A controvérsia em torno da regulação das deep fakes

 

03/06/2025

Por Fernanda Trompczynski | Estagiária de pesquisa no Instituto Sivis

Reproduzido da Gazeta do Povo

A nova legislação eleitoral, que entrou em vigor nas últimas eleições municipais, teve como um de seus focos o combate à desinformação nas campanhas eleitorais — uma preocupação legítima, sobretudo em um cenário de rápido desenvolvimento de mecanismos de produção e divulgação desse tipo de conteúdo. Nesse sentido, o artigo 9º-C, §§ 1º e 2º da Resolução 23.732/2024 define e proíbe o uso de deep fakes em propagandas eleitorais. No entanto, a aplicação dessa lei nas eleições de 2024 gerou controvérsias quanto à sua interpretação.

Conforme explicado no relatório produzido pelo Centro Voxius, a Resolução do TSE define deep fakes como “conteúdo sintético em formato de áudio, vídeo ou combinação de ambos, gerado ou manipulado digitalmente para criar, substituir ou alterar imagem ou voz de pessoa viva, falecida ou fictícia”, e proíbe seu uso para prejudicar ou favorecer candidaturas. A manipulação tecnológica pode, evidentemente, distorcer percepções públicas e afetar decisões eleitorais. No entanto, a falta de uniformidade na sua aplicação, devido ao entendimento subjetivo dos critérios, pode gerar danos à liberdade de expressão.

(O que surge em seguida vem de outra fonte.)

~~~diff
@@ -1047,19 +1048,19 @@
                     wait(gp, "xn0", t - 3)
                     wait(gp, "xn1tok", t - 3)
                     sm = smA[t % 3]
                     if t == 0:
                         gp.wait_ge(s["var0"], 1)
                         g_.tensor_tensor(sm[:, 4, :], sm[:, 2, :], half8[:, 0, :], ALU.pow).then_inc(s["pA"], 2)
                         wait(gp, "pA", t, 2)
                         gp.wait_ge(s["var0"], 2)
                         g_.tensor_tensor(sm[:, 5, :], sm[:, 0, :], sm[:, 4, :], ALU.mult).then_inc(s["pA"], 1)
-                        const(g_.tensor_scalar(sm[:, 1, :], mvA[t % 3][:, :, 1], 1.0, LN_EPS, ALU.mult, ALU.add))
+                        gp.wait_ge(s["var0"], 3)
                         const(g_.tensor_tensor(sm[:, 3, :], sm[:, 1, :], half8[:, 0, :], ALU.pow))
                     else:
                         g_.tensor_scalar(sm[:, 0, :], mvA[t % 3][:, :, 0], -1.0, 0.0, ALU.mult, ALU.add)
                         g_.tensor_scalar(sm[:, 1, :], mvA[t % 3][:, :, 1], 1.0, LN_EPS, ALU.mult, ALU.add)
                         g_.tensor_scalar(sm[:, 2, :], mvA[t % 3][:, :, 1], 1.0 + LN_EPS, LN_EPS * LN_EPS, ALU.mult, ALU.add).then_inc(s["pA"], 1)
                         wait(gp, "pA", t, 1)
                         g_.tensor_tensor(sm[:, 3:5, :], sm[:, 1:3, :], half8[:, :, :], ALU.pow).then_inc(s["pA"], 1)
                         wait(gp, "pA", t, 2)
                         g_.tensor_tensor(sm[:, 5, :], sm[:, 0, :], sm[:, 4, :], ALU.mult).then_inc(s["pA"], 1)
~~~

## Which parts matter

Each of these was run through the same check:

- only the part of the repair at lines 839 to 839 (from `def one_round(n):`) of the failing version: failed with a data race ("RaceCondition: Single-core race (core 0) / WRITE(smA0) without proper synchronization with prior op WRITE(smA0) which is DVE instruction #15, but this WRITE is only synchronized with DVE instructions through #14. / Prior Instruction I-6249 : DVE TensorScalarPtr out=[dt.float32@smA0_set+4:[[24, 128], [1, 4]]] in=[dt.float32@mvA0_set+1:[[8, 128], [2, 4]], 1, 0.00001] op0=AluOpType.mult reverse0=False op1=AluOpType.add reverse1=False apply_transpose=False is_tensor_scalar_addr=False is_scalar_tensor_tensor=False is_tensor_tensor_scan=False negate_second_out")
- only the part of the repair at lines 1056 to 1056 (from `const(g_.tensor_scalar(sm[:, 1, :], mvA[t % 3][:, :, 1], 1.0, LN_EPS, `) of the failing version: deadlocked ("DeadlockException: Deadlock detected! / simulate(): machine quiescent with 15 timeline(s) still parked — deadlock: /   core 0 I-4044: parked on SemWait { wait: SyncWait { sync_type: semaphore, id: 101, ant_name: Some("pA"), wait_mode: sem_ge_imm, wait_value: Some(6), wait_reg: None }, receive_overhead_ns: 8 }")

Eventualmente, conteúdos ácidos, porém legítimos, podem ser banidos conforme a interpretação de quem detém o poder. A liberdade de expressão é fundamental para o bom-funcionamento democrático e, portanto, não pode estar condicionada a interpretações e condenações subjetivas

Duas decisões com base nesta regulação, em 2024, ilustram a incongruência em seu entendimento e, consequentemente, em sua aplicação. O TRE-SP negou o pedido de remoção de um vídeo publicado pela candidata à prefeitura de São Paulo, Tábata Amaral (PSB), no qual a cabeça do atual prefeito, Ricardo Nunes (MDB), foi colocada no corpo do personagem Ken. O tribunal entendeu que, além da peça não se tratar de um material de campanha, não havia verossimilhança com a realidade que confundisse o eleitor.

Em compensação, o candidato a vice-prefeito de Uberlândia, Gustavo Galassi (PSDB), foi condenado pelo TRE-MG a retirar do ar um vídeo, produzido por inteligência artificial, no qual seu falecido avô (e ex-prefeito) aparece abraçando o candidato. Ainda que o vídeo tenha sido produzido como uma homenagem ao avô falecido e o uso de inteligência artificial tenha sido alertado, a decisão de remoção foi mantida.

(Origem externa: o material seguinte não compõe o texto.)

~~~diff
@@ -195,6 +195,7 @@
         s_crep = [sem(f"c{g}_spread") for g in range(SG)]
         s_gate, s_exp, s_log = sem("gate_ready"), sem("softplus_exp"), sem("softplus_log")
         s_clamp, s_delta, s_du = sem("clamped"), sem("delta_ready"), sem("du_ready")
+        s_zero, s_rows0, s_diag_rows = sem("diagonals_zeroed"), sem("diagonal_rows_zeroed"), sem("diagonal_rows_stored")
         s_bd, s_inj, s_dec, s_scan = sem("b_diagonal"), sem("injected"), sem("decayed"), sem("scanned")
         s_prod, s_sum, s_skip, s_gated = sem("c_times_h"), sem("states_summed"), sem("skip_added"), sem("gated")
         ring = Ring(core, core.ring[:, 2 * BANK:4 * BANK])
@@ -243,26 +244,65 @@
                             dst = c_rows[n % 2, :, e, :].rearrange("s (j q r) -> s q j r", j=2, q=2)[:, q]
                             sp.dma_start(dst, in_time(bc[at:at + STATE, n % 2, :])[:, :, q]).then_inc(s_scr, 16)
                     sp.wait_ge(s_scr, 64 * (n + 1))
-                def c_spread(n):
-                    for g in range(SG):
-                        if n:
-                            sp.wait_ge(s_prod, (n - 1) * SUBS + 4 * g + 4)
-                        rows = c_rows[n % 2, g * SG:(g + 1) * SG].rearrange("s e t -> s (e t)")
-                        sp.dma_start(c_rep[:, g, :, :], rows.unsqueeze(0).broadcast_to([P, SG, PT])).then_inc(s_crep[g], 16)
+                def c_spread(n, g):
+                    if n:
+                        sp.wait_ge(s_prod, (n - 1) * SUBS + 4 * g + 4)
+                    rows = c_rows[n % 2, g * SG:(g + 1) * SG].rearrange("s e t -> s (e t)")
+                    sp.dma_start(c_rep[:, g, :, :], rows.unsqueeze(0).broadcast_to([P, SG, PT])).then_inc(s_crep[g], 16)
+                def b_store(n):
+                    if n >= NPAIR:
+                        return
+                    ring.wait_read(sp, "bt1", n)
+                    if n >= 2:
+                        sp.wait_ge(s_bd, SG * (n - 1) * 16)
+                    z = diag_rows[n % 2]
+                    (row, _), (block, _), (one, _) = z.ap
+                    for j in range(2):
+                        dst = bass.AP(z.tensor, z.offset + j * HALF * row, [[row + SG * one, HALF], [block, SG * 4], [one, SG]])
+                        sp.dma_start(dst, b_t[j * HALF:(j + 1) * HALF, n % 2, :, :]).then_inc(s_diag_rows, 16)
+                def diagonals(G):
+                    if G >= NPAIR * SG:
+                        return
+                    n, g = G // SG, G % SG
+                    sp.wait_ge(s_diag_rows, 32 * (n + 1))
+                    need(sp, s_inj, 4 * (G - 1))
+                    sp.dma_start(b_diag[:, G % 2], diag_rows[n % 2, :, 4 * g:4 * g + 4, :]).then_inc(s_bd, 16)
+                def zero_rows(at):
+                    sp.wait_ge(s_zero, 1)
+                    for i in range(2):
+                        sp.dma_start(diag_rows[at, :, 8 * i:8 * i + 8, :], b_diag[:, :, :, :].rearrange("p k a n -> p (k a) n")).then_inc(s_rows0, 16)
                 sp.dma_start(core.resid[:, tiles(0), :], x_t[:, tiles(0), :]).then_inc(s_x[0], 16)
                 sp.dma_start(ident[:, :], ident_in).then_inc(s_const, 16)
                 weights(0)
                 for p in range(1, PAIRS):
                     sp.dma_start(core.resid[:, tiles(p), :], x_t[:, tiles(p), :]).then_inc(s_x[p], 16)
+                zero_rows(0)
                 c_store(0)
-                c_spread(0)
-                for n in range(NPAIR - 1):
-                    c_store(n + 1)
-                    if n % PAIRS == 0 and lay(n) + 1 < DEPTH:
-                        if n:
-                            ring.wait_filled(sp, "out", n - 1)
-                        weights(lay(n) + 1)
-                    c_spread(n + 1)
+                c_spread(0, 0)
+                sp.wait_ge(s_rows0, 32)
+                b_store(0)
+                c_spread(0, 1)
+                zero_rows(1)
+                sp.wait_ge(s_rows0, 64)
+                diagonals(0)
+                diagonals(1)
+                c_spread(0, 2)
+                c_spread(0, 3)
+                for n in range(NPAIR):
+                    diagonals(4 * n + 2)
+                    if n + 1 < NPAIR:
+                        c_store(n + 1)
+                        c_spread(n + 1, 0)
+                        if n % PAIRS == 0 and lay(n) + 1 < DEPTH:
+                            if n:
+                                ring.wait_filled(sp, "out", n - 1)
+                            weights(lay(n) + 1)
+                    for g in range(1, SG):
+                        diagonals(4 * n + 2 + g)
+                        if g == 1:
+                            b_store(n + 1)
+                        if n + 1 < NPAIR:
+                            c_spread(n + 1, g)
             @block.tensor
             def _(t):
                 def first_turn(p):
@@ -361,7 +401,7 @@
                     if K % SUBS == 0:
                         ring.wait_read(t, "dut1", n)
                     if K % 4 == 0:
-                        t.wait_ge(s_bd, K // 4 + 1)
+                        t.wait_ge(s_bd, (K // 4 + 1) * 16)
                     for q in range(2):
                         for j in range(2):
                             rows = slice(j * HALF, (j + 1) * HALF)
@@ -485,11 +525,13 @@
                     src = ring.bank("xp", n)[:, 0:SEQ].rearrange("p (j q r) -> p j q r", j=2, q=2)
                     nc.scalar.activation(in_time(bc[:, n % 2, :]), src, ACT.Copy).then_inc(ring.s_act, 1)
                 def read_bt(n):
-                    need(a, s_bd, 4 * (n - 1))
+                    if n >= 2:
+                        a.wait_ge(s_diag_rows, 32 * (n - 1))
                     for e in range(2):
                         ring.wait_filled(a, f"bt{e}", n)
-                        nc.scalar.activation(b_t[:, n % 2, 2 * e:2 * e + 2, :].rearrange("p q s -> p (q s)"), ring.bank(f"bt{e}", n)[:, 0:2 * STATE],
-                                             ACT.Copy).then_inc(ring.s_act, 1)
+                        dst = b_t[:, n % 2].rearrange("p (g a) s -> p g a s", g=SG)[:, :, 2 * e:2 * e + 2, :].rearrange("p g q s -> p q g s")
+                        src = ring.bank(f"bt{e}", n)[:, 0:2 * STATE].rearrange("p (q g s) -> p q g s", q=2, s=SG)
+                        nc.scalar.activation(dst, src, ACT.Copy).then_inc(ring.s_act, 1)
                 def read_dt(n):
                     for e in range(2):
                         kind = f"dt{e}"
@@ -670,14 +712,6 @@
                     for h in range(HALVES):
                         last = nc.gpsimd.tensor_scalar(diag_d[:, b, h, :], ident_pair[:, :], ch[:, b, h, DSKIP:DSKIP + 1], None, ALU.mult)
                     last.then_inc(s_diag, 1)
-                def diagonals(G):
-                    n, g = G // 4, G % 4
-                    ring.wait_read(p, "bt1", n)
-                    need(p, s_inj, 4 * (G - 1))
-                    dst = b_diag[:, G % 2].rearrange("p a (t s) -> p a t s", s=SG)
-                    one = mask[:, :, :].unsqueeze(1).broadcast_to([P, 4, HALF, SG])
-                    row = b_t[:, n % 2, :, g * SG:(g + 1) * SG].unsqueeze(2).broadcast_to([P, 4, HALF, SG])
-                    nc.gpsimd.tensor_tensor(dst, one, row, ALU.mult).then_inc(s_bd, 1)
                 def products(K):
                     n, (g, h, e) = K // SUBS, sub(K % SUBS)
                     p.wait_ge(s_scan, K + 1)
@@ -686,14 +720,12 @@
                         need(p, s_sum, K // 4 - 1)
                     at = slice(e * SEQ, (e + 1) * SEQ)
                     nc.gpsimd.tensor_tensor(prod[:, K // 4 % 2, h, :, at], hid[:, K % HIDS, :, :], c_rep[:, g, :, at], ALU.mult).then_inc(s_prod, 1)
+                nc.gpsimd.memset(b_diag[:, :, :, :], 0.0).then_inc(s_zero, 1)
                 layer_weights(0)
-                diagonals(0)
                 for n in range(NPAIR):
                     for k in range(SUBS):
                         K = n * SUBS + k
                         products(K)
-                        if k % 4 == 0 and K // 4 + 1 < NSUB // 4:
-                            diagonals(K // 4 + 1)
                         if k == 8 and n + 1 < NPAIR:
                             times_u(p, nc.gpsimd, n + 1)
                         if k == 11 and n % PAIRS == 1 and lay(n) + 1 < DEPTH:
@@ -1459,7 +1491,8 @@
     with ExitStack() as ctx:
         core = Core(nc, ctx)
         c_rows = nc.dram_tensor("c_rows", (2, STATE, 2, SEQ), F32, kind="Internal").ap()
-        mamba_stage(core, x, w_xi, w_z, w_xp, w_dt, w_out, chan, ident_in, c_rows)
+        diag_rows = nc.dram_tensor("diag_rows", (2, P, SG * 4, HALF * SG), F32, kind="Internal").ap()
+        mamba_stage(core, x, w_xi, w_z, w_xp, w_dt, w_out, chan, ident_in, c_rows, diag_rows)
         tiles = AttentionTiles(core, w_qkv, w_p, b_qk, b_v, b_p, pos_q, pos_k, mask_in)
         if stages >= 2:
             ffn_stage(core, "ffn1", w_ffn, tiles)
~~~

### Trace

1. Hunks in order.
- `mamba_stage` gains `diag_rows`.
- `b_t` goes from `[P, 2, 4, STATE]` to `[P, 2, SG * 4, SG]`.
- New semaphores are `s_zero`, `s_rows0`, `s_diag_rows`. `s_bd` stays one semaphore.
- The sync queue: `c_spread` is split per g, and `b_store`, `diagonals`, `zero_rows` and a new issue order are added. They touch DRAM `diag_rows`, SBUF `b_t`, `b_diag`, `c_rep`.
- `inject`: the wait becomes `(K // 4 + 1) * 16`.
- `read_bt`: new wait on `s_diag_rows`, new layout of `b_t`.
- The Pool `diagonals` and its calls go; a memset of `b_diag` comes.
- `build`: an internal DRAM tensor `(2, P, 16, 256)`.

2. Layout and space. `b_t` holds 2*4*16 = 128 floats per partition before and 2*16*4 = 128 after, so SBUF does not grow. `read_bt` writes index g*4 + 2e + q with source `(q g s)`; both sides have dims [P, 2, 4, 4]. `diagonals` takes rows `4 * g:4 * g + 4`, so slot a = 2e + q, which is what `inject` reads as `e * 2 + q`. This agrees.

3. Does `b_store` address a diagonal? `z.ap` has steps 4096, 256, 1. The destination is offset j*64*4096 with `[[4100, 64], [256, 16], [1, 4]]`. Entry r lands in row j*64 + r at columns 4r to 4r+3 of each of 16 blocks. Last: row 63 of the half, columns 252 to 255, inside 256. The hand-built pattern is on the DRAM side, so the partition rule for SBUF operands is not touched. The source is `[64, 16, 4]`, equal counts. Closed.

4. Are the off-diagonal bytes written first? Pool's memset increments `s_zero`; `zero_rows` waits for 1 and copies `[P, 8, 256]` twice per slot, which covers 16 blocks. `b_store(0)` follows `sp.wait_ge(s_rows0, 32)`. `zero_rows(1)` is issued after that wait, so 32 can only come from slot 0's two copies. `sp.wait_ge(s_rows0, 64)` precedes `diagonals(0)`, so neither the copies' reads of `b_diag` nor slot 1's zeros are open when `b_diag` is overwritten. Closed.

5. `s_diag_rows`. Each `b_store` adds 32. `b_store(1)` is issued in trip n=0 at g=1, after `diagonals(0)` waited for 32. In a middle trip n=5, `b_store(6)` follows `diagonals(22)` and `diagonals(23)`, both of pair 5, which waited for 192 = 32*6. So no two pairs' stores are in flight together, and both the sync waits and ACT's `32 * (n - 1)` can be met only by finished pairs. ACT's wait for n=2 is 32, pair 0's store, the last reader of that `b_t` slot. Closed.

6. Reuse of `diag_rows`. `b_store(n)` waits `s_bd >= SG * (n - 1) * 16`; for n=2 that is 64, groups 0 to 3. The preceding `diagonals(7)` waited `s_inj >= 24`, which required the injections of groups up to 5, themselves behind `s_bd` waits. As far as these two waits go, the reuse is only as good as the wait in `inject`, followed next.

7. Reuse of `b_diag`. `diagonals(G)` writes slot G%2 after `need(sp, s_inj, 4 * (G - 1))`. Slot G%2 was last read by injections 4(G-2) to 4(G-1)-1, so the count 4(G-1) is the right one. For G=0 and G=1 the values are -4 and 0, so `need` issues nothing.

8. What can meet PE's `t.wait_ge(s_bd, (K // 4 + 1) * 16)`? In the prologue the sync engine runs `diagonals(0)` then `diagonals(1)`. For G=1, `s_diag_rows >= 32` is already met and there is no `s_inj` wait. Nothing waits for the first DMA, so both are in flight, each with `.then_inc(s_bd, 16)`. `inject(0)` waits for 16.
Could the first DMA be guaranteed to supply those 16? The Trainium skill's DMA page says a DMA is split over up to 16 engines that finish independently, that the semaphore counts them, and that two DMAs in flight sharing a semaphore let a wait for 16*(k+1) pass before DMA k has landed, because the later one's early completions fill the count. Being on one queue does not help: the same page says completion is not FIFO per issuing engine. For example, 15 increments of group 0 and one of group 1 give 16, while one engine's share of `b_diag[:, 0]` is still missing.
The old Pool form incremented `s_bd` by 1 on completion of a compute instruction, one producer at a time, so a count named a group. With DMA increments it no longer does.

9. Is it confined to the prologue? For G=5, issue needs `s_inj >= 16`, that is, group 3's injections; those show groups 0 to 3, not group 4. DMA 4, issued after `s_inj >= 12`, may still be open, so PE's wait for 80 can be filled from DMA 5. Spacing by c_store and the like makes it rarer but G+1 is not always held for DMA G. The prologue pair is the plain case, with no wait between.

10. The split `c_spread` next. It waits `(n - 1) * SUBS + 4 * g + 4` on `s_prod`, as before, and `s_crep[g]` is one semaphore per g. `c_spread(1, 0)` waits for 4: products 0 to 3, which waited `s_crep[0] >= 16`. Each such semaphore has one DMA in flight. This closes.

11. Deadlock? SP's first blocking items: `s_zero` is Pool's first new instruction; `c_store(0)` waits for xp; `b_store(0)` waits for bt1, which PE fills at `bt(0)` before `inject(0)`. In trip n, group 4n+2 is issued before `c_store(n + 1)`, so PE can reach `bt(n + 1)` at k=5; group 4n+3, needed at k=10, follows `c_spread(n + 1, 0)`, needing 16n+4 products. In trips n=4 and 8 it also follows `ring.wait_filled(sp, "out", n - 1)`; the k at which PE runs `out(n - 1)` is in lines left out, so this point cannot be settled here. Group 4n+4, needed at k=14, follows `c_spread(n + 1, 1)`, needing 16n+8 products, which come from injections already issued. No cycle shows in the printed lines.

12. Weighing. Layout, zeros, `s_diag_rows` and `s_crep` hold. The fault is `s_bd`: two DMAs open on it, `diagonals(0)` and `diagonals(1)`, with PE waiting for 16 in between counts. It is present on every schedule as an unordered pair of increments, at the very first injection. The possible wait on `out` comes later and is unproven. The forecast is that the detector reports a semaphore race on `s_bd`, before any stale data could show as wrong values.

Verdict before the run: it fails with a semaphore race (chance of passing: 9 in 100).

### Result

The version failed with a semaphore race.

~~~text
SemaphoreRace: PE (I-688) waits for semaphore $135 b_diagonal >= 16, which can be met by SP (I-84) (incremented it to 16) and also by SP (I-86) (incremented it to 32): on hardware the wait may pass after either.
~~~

Percebe-se, assim, uma dificuldade em definir claramente constituindo uma prática ilícita nos termos do regulamento. A falta de critérios objetivos na lei, portanto, gera divergências quanto ao nível de sofisticação tecnológica necessário para caracterizar uma manipulação digital como deep fake. Enquanto alguns TREs exigem alta complexidade técnica, outros consideram que até mesmo simples distorções da realidade já constituem violação à norma, independentemente da qualidade da edição.

Simultaneamente, há desacordos sobre a admissibilidade de conteúdos manipulados com finalidade humorística e satírica, revelando posicionamentos contraditórios sobre se a intenção de enganar ou o mero potencial de indução ao erro já seriam suficientes para configurar ilícito eleitoral.

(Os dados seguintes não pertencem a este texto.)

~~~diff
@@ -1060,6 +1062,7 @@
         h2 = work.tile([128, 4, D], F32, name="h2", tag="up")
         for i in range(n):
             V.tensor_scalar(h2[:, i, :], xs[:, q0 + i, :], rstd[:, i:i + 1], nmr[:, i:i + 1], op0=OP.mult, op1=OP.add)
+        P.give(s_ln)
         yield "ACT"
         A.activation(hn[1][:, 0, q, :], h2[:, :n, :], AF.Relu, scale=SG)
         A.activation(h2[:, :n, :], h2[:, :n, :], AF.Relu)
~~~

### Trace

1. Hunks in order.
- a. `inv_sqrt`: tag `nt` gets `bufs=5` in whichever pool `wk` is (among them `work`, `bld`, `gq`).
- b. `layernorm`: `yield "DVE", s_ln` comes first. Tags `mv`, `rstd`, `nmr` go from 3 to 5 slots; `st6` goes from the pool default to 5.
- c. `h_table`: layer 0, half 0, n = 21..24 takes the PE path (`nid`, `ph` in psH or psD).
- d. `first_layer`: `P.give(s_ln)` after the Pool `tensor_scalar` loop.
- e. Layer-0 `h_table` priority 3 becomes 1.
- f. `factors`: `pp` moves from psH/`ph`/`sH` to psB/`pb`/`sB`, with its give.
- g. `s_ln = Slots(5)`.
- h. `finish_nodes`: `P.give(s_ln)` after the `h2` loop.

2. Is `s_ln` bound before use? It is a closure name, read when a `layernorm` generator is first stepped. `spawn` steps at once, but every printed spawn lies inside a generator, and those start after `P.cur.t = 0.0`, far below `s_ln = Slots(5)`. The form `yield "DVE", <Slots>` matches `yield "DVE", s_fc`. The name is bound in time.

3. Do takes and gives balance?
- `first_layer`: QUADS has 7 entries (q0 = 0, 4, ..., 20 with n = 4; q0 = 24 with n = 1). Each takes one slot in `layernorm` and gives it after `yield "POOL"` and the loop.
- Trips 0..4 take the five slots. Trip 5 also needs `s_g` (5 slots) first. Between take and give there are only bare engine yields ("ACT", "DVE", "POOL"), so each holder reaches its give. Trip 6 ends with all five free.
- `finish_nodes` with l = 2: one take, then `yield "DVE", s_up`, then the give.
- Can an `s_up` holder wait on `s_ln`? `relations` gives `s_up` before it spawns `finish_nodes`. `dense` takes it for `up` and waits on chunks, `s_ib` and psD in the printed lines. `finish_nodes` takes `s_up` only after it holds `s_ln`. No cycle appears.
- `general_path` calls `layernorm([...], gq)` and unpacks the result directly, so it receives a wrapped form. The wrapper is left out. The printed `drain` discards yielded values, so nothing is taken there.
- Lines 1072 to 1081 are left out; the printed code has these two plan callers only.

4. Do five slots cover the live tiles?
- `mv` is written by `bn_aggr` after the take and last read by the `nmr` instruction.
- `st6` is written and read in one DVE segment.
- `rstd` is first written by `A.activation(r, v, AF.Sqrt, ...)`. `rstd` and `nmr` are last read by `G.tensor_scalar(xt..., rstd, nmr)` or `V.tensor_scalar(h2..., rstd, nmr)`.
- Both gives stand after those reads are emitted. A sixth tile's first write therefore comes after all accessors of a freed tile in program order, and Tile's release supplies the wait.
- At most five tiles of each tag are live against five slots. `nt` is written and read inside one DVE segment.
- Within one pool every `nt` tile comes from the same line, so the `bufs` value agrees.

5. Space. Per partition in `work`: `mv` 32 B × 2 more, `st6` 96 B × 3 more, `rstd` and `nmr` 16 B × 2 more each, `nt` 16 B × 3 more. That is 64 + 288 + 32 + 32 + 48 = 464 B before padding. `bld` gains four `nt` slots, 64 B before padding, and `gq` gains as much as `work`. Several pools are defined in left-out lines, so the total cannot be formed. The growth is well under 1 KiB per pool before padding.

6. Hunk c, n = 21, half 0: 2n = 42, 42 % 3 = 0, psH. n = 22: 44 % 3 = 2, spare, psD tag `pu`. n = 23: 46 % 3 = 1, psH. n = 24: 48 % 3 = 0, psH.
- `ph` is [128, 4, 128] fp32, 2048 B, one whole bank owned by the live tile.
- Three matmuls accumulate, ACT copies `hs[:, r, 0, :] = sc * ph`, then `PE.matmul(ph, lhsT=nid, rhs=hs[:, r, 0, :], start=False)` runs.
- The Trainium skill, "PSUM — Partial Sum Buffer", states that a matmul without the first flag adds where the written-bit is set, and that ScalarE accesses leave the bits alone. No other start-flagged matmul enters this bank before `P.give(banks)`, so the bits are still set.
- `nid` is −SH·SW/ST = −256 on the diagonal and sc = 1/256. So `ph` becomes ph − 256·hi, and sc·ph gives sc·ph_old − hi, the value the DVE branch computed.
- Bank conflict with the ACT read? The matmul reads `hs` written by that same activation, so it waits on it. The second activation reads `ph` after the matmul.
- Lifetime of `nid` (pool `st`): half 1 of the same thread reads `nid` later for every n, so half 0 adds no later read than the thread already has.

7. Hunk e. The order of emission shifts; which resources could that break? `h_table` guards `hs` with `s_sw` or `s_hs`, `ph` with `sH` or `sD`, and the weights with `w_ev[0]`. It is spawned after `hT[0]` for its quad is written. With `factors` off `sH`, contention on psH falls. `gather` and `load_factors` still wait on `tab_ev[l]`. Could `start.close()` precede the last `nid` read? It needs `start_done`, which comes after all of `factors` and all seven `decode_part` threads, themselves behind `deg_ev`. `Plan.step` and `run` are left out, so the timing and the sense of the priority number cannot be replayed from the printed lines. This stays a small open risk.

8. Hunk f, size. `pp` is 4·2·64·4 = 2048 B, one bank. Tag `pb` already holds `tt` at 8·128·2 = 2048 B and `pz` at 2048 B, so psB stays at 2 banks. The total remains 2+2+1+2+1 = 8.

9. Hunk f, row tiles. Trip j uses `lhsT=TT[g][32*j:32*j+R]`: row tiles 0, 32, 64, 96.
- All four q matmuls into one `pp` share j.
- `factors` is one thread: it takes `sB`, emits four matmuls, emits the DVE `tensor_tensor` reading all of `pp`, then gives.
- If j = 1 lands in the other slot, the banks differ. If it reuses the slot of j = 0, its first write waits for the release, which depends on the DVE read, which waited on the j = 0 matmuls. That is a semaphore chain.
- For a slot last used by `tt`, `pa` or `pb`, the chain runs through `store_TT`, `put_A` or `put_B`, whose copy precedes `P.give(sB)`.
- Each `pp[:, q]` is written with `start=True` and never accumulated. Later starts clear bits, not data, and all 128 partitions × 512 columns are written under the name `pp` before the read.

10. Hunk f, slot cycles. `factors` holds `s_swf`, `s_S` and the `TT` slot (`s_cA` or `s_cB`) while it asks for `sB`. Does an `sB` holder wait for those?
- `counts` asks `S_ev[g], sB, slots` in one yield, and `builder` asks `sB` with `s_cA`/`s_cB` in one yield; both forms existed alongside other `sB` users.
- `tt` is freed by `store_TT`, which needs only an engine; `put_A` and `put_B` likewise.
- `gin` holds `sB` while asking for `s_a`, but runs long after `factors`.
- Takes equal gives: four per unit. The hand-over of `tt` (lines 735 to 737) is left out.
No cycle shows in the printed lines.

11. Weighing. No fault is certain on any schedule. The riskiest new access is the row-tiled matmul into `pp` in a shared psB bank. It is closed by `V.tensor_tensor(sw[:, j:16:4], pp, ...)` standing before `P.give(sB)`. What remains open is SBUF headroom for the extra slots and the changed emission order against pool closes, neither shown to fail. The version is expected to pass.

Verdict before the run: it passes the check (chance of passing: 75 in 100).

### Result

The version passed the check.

Dessa maneira, embora a Resolução 23.732/2024 tenha regulamentado o uso de deep fakes nas campanhas eleitorais, a interpretação do que constitui essa tecnologia e a avaliação de intencionalidade do emissor têm sido inconsistentes, gerando incertezas sobre o que pode ou não ser veiculado. Eventualmente, conteúdos ácidos, porém legítimos, podem ser banidos conforme a interpretação de quem detém o poder. A liberdade de expressão é fundamental para o bom-funcionamento democrático e, portanto, não pode estar condicionada a interpretações e condenações subjetivas.